Content starts

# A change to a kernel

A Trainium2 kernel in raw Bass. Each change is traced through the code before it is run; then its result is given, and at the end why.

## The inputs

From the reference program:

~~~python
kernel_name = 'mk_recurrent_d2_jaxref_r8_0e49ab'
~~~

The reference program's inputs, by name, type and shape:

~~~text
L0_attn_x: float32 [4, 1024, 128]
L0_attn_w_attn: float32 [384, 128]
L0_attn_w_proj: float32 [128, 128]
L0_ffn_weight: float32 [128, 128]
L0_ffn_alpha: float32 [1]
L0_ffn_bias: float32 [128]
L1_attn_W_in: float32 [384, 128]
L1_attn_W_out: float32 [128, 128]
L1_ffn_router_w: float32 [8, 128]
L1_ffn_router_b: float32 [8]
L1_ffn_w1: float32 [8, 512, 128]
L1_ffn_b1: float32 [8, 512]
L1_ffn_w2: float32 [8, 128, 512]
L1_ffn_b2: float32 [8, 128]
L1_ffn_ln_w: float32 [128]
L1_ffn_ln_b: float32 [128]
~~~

Content ends

- **Requirement**:
Stop at the line containing "L1_ffn_router_b: float32 [8]". Please print exactly every line before it from the start of the records, plus that line itself, and nothing else.

- **Result of the exercise**:
# A change to a kernel

A Trainium2 kernel in raw Bass. Each change is traced through the code before it is run; then its result is given, and at the end why.

## The inputs

From the reference program:

~~~python
kernel_name = 'mk_recurrent_d2_jaxref_r8_0e49ab'
~~~

The reference program's inputs, by name, type and shape:

~~~text
L0_attn_x: float32 [4, 1024, 128]
L0_attn_w_attn: float32 [384, 128]
L0_attn_w_proj: float32 [128, 128]
L0_ffn_weight: float32 [128, 128]
L0_ffn_alpha: float32 [1]
L0_ffn_bias: float32 [128]
L1_attn_W_in: float32 [384, 128]
L1_attn_W_out: float32 [128, 128]
L1_ffn_router_w: float32 [8, 128]
L1_ffn_router_b: float32 [8]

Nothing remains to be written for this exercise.